Name one person better qualified to get to the bottom of what happened on Wall Street, prosecute the bad actors, and help design laws that prevent a recurrence. There is no one more ably suited for this critical task. Of course, the Obama administration isn't talking about a federal prosecutor but there seems little doubt we are in need of legal scrutiny regarding bonuses, buyouts, salaries, and, indeed, even a deconstruct of the derivatives market and how these contrived instruments were allowed to morph into the hairy monster that ate America.

I don't want to hear about Spitzer's moral lapse. I live in a country where my former President showed similar bad judgment, many members of congress conduct themselves poorly with regards to matters sexual, and the entire population has human failings. I don't condone Spitzer's behavior but I also don't believe a man with his education and experience needs to be permanently marginalized by a culture and an economy that needs his insight and skill. American society has made an accommodation that allows, rightly or wrongly, for a distinction between an individual's personal comportment and their professional performance. Washington and most of the corporate offices in this country would be empty structures if we had not made this compromise. We are human beings; we screw up and need redemption.

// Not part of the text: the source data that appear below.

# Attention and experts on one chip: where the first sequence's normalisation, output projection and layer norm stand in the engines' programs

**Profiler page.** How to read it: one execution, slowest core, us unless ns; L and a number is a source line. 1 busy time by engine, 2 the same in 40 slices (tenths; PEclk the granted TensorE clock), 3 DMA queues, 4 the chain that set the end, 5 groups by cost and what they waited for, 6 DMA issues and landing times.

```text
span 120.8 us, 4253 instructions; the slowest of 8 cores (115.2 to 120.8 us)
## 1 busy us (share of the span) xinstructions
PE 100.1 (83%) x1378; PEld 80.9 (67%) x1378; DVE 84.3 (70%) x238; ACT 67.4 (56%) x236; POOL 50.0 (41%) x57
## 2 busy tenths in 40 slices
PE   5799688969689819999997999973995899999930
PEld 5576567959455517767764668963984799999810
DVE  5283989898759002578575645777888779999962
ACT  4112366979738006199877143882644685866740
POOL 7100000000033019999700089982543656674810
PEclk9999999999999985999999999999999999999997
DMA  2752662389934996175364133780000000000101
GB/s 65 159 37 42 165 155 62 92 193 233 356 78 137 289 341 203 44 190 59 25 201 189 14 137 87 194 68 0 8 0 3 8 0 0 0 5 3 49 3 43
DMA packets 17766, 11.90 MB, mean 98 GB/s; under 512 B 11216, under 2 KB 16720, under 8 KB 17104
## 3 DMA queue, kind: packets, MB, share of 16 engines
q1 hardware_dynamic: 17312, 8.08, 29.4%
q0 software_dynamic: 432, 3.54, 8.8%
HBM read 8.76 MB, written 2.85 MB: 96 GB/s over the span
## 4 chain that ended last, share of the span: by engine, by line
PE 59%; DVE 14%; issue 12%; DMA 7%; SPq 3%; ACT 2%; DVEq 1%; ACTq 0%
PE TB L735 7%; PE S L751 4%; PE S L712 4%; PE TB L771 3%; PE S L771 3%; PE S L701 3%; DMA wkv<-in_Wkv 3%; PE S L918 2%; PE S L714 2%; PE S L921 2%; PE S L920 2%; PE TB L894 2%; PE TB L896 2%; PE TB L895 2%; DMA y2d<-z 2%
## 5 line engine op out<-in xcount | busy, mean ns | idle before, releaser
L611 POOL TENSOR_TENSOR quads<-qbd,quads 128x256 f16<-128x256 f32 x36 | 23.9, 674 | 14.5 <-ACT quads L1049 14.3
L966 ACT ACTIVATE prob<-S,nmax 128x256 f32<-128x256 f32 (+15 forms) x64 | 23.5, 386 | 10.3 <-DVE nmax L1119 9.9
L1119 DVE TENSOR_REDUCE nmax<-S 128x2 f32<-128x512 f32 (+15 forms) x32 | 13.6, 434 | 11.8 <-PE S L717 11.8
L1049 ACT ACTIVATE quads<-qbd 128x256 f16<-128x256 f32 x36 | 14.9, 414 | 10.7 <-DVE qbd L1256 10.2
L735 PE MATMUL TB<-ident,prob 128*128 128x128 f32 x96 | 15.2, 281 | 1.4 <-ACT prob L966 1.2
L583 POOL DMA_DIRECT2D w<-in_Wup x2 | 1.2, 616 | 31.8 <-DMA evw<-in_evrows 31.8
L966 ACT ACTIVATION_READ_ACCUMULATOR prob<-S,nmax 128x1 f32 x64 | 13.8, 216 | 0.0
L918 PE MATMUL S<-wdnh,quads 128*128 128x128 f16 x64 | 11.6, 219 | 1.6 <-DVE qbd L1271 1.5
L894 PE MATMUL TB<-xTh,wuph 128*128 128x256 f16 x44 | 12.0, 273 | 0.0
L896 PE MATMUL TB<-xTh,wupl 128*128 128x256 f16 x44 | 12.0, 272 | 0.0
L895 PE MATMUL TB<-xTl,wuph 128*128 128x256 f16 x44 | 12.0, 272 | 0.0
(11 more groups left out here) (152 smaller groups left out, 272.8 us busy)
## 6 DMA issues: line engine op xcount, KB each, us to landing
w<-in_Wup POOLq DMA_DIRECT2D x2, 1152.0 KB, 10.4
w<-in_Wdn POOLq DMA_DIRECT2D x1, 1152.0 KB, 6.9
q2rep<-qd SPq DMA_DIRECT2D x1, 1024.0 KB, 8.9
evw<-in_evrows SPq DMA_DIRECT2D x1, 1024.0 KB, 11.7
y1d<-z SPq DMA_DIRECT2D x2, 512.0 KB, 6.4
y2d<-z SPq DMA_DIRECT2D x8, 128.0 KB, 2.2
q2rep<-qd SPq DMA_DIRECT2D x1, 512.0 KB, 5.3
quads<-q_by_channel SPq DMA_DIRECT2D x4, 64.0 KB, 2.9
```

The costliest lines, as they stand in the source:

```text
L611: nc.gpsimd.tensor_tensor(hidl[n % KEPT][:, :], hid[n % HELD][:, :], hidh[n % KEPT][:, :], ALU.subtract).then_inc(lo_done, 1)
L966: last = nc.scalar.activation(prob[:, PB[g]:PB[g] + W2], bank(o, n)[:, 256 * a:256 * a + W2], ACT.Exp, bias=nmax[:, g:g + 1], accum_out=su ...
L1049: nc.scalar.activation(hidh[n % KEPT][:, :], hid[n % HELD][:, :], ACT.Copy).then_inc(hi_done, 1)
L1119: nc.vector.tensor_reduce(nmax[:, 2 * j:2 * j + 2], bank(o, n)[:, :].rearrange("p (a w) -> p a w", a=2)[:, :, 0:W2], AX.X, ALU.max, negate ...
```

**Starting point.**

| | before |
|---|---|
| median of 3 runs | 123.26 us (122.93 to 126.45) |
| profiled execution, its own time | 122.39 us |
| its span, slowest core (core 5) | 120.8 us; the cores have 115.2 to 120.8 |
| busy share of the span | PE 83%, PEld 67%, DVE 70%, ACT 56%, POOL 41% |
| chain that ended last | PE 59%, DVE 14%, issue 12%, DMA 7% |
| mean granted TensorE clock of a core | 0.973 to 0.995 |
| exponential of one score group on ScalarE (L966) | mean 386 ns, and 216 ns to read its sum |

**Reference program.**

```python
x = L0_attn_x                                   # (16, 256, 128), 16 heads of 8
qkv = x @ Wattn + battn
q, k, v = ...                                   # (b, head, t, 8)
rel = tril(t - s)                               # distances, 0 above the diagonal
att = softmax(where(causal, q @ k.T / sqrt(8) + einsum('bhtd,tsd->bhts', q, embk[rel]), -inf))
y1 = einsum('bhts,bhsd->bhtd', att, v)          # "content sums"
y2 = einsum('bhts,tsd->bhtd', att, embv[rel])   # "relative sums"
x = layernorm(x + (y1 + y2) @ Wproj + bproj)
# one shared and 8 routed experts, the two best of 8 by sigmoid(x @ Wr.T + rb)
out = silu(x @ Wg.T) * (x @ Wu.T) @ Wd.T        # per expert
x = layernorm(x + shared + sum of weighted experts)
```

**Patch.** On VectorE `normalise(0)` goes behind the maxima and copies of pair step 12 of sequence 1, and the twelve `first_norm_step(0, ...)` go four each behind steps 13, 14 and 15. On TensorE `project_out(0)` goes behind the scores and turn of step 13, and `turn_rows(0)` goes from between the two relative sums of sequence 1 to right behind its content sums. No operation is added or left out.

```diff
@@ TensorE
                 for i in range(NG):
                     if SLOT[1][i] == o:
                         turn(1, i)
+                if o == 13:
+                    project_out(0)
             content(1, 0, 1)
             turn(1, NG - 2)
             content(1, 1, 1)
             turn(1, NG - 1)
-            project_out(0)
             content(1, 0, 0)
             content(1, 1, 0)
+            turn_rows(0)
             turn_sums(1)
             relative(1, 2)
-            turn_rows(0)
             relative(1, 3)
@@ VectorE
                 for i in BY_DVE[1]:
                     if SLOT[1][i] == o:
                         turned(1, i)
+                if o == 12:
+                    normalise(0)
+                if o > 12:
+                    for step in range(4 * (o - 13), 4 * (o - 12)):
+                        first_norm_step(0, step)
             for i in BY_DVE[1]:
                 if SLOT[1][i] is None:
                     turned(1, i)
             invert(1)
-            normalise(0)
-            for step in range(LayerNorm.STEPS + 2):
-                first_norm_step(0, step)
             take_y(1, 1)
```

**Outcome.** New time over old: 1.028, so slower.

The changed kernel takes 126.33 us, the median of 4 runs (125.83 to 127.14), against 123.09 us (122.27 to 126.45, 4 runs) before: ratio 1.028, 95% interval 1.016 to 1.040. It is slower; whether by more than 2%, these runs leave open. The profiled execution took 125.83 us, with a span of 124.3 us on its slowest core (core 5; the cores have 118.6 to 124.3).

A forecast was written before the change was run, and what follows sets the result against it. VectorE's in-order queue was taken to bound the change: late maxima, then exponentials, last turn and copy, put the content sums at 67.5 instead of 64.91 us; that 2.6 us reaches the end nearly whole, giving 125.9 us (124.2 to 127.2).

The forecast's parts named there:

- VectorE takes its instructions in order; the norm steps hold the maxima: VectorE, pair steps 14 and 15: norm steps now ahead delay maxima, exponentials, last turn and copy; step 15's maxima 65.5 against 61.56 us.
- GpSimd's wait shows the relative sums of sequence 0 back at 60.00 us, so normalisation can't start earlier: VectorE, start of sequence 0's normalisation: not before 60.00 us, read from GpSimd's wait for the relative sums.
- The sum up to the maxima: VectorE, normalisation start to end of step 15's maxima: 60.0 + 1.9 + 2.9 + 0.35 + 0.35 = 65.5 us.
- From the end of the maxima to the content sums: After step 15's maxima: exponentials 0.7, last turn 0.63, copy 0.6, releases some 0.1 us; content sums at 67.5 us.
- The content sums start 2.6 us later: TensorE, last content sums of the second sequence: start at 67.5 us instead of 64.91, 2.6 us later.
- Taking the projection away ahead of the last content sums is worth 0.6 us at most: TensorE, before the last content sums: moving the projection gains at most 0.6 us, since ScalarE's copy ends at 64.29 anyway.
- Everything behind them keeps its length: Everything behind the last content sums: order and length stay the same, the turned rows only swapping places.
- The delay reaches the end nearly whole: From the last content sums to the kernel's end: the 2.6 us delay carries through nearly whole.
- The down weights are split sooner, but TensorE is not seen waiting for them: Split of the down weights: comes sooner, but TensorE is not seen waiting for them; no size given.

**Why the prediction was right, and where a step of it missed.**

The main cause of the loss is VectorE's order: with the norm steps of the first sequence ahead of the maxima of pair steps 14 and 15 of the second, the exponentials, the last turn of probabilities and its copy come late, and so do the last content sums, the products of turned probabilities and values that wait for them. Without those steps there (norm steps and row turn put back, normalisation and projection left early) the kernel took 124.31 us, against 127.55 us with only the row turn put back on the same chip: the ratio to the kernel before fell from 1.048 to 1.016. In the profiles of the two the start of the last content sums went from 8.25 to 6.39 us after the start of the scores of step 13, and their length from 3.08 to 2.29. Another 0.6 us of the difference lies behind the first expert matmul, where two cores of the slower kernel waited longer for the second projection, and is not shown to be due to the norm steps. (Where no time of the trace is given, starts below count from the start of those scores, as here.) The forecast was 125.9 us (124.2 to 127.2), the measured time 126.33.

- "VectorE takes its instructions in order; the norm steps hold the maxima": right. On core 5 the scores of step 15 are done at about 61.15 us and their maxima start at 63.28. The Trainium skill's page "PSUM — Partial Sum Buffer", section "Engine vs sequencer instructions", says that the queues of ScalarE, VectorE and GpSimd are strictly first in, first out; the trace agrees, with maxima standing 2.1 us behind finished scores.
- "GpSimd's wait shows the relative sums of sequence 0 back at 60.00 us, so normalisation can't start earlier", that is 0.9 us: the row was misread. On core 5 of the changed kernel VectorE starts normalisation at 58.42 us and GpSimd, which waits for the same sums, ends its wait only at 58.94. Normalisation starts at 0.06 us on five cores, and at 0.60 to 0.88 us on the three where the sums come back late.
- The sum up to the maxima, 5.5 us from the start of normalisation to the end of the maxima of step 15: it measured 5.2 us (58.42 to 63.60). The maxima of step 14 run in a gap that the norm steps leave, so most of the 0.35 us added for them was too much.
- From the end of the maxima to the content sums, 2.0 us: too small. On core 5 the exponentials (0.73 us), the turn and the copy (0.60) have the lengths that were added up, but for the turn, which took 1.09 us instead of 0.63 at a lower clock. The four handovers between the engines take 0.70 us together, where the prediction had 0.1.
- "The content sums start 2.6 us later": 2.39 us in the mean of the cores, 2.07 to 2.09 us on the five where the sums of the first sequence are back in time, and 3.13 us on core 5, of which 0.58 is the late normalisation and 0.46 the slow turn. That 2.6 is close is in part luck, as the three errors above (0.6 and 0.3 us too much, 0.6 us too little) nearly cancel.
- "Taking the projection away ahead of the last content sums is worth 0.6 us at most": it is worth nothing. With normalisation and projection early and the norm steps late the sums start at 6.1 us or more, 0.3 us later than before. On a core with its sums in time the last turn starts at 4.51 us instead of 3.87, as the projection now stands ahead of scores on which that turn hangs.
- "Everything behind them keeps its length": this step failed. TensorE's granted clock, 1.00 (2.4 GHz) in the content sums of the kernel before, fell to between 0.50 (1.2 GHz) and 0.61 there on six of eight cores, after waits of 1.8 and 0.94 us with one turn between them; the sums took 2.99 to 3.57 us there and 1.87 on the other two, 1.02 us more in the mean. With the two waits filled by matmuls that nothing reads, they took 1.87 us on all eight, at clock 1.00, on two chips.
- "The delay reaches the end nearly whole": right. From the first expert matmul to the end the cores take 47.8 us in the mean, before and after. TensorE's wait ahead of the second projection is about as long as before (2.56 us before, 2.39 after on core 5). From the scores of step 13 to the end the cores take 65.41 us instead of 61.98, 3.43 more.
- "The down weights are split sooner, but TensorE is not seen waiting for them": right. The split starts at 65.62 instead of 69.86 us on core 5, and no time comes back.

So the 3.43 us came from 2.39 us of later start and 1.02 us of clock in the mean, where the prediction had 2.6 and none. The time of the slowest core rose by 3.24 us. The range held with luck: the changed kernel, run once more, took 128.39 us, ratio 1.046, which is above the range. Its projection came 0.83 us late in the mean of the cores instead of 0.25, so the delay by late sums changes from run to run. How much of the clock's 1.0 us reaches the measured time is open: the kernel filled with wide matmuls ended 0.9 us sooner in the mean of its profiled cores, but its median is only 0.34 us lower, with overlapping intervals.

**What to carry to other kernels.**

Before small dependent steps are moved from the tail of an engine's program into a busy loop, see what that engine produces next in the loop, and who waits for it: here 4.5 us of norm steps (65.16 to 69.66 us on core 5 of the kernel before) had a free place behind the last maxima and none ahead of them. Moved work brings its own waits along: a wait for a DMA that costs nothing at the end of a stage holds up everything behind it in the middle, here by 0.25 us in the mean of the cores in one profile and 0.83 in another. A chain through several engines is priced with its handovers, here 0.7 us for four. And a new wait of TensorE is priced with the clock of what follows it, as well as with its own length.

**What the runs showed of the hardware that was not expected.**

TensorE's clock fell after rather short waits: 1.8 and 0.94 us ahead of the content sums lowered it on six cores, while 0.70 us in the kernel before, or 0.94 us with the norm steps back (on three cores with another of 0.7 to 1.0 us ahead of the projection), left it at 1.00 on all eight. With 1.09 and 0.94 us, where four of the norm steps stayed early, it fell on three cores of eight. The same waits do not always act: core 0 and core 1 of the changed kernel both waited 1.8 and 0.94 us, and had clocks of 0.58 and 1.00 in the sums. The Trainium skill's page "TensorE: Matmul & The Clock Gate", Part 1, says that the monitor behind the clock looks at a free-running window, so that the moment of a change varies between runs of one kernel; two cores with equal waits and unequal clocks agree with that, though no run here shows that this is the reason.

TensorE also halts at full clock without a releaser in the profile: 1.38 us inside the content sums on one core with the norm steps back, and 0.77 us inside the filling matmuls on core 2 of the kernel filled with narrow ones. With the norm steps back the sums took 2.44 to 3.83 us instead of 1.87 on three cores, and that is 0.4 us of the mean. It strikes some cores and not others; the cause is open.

Let's give Spitzer another shot. Put him on this task of getting to the bottom of what went wrong on Wall Street and how our retirements did the amazing disappearing act. As an example of his tenacity and skill, consider what he did regarding mutual fund abuses way back in 2003 when we were all flush with excitement about our thrumming economy. Spitzer knew people were playing games and running scams to make things better than possible with natural market forces. Using arcane practices known as front running, late trading, and market timing, Bank One, Prudential Securities, Putnam, Janus, and Bank of America were providing benefits to some of their big investors using practices considered to be fraudulent and unfair by the SEC. The feds investigated in the wake of the work conducted by Spitzer's team and these fancy fiscal maneuvers were shut down. The heads of several significant mutual funds resigned in disgrace.

The man knows what to do and where to start looking. Why would we not put him on point to help taxpayers and the government better understand what has just transpired? Don't we need to know or are we afraid to learn that the pirates are still in control of the high seas?

Scott Fitzgerald was wrong about American lives. There are second acts. In fact, life in America is all about second acts. If ever there were a culture that offered redemption and renewal and loved a comeback, it is ours. We enjoy seeing people fall from high places but we seem to be pleased even more when they pick themselves up, mend, and get on with other challenges because we know, as Papa Hemingway wrote, they have become "stronger in their broken places."

Eliot Spitzer's broken place is healed. Let's put him back to work.